(5 Sept. 1791-2 Mei 1864). Oorspronkelijk heette hij Jakob Liebmann Beer; de toevoeging Meyer was de voorwaarde, die een verwant met dien naam stelde, voor het aanvaarden van een groote erfenis.
Hij was de zoon van een Joodschen bankier en kreeg les in compositie van den Abbé Vogler. Zijn eerste opera's hadden geen succes, zoodat hij een tijd lang als pianist optrad. Salieri gaf hem het vertrouwen in zijn talent als componist terug en raadde hem aan, in Italië contrapunt te studeeren (1816). Van Rossini leerde hij, wat hem ontbrak: melodieusheid. Met zijn volgende opera's haalde hij dan ook vriendelijke successen. In 1824 bezocht hij te Berlijn zijn ouden studiegenoot Weber, die hem fel verweet, dat hij in Italiaanschen stijl was gaan schrijven.
Kort na elkaar stierven zijn vader en twee van zijn kinderen. Dit alles was oorzaak, dat hij zes jaar lang niet componeerde. In 1826 vestigde hij zich te Parijs; hier ontstond het eerste werk, dat blijvend succes had: de Fransche opera ‘Robert le Diable’ (1831). Vijf jaar later volgde zijn meesterwerk ‘Les Huguenots’. Zelfs zijn felle tegenstander Richard Wagner erkende, dat het vierde bedrijf (met de beroemde wijding der zwaarden en het groote duet) een meesterstuk is van dramatische compositie.

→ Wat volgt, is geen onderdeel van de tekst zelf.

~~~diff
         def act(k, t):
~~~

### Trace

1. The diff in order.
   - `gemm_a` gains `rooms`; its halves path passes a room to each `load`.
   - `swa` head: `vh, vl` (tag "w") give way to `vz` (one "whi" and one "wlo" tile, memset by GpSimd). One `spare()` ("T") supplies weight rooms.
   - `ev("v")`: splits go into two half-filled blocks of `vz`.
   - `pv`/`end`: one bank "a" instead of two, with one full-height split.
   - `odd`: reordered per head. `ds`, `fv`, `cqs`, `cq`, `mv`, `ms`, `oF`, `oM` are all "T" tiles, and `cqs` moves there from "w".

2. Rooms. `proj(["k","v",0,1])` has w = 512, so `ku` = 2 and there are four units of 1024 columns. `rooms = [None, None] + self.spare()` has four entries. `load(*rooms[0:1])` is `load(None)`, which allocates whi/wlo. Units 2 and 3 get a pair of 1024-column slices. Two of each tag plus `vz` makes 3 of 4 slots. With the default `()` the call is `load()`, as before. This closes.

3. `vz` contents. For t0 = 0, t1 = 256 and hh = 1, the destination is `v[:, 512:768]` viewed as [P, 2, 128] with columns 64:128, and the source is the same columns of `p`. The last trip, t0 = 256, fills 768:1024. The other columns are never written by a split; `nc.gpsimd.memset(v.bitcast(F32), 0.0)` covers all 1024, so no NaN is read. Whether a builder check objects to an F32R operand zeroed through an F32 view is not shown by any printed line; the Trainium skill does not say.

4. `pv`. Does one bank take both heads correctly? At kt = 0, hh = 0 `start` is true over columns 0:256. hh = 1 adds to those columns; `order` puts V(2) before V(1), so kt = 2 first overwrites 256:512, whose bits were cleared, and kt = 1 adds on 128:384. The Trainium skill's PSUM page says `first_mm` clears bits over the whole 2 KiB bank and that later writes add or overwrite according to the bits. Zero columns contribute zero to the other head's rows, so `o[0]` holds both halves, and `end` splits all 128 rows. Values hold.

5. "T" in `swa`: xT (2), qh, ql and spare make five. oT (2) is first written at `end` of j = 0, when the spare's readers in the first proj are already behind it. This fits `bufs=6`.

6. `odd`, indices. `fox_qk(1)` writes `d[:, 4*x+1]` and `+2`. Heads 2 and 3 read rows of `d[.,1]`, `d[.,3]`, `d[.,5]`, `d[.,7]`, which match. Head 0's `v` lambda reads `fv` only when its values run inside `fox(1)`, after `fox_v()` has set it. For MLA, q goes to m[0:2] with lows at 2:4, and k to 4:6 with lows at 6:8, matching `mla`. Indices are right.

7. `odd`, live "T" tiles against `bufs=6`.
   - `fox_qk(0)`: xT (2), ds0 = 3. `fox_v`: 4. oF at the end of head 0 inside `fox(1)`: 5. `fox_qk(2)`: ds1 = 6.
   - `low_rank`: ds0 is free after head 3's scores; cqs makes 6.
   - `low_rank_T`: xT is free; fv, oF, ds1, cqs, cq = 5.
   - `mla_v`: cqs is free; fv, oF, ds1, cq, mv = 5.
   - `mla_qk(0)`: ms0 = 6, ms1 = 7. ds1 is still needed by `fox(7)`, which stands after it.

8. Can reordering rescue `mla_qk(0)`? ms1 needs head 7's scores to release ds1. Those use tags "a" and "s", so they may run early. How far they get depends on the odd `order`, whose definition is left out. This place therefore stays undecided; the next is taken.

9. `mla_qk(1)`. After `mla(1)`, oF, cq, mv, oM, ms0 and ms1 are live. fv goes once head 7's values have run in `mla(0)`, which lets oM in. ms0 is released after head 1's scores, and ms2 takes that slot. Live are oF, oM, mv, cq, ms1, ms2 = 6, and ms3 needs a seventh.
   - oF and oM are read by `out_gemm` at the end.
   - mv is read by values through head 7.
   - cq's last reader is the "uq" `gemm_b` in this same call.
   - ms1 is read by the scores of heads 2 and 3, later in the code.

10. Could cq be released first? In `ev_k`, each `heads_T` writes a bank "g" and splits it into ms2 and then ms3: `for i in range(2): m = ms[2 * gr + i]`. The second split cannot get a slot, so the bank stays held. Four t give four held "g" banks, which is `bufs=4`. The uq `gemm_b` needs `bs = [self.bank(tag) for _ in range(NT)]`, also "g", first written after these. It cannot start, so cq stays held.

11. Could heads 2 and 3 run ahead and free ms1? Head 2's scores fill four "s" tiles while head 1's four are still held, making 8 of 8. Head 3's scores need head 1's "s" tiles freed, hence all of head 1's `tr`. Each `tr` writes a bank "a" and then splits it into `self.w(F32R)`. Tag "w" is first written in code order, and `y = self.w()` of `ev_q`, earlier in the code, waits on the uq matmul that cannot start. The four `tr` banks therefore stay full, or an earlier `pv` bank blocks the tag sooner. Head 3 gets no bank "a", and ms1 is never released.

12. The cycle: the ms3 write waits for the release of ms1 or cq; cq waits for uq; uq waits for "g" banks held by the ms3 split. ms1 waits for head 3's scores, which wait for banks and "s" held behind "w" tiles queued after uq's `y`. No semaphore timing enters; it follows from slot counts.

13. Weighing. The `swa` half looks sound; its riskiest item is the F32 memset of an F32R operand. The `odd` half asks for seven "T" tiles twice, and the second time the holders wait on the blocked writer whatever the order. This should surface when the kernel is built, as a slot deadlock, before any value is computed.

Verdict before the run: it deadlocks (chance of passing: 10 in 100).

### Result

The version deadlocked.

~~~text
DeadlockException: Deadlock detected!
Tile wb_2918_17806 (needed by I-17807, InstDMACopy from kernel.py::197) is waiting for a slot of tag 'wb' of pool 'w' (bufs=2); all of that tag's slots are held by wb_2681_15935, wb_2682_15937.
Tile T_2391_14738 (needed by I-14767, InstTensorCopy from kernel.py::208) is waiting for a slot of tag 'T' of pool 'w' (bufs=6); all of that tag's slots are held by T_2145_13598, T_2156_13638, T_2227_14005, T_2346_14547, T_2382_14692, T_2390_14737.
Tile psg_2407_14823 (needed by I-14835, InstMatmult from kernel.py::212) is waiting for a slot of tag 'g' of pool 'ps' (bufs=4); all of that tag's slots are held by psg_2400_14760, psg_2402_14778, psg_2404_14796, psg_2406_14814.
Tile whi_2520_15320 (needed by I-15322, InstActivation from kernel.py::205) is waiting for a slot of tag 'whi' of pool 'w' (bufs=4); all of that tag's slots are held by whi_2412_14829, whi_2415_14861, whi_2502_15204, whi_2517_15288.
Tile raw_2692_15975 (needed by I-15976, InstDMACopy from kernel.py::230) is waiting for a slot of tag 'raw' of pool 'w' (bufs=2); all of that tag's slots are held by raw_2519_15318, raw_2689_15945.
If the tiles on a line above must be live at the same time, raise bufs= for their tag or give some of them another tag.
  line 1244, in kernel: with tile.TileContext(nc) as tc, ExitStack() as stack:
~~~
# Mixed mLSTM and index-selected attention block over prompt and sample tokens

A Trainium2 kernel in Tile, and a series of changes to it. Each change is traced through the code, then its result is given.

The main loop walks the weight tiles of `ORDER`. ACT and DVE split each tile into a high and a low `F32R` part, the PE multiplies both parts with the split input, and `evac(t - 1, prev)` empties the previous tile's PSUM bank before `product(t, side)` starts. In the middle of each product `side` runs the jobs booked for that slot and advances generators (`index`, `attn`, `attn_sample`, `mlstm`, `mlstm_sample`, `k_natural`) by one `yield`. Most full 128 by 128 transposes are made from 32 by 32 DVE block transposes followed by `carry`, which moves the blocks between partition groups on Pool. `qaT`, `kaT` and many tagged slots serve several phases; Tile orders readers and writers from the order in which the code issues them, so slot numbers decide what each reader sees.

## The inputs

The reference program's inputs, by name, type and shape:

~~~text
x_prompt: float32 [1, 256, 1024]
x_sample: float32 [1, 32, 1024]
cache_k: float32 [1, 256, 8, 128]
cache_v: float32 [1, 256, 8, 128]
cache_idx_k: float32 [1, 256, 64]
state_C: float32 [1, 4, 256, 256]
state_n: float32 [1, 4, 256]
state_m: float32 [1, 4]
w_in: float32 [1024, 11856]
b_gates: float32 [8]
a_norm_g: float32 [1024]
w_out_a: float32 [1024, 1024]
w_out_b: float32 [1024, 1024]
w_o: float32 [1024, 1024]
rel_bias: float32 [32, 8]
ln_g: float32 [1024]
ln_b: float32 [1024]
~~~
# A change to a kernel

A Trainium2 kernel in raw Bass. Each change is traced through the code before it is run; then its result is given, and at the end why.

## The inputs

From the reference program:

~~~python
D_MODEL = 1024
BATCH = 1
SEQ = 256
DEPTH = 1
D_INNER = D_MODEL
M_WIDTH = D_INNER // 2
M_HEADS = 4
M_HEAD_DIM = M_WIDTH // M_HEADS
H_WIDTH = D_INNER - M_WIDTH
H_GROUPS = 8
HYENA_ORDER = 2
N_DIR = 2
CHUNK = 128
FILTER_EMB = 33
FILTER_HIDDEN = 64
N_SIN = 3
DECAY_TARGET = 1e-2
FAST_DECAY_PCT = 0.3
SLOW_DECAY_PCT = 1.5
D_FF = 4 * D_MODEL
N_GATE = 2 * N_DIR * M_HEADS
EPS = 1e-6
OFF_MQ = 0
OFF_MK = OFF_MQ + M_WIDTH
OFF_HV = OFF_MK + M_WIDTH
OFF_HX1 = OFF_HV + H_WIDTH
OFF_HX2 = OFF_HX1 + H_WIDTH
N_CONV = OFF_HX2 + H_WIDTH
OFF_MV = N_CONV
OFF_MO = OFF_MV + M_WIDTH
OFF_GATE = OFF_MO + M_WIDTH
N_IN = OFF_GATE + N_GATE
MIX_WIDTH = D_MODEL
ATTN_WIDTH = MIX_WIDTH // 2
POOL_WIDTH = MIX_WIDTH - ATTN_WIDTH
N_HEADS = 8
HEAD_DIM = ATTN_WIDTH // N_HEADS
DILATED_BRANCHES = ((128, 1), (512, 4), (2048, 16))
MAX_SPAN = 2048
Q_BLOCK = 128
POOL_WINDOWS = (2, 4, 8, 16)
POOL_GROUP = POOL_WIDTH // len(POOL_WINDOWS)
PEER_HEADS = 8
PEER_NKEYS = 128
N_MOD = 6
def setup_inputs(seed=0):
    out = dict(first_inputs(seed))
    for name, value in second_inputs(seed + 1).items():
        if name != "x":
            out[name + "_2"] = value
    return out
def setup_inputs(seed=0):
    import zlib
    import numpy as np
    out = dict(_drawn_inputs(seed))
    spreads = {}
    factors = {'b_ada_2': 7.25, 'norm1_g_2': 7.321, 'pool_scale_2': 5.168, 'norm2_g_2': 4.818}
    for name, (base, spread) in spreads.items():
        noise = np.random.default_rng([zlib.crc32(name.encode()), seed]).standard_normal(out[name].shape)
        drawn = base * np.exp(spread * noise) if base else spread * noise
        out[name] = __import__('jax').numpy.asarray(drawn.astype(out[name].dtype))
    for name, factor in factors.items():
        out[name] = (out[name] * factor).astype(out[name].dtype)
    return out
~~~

Daarentegen stoort in de derde acte het uiterlijk effect.
Ongetwijfeld is deze opera te gerekt, maar er komen prachtige stukken in voor: o.a. de Romance van Raoul, de laatste scène van II. De ouverture is gebouwd op het koraal ‘Ein feste Burg’, dat in de opera als leidmotief optreedt. Uit Schumann's beroemde critiek erover enkele zinnen: ‘Ik ben geen moralist; maar een goeden Protestant ergert het, zijn dierbaarste lied op de planken gebruld te hooren, ergert het, het bloedigste drama uit de geschiedenis der religie tot een kermisscène te zien gemaakt. Verbluffen of prikkelen, ziedaar de leuze van Meyerbeer en hij heeft er succes mee bij het Janhagel.’ Schumann's critiek op ‘Le Prophéte’ (1848) is de kortste, die ooit werd geschreven; het heele artikel bestaat uit: ♰. ‘L'Africaine’, reeds in 1842 voltooid doch in 1860 omgewerkt, werd eerst na zijn dood uitgevoerd.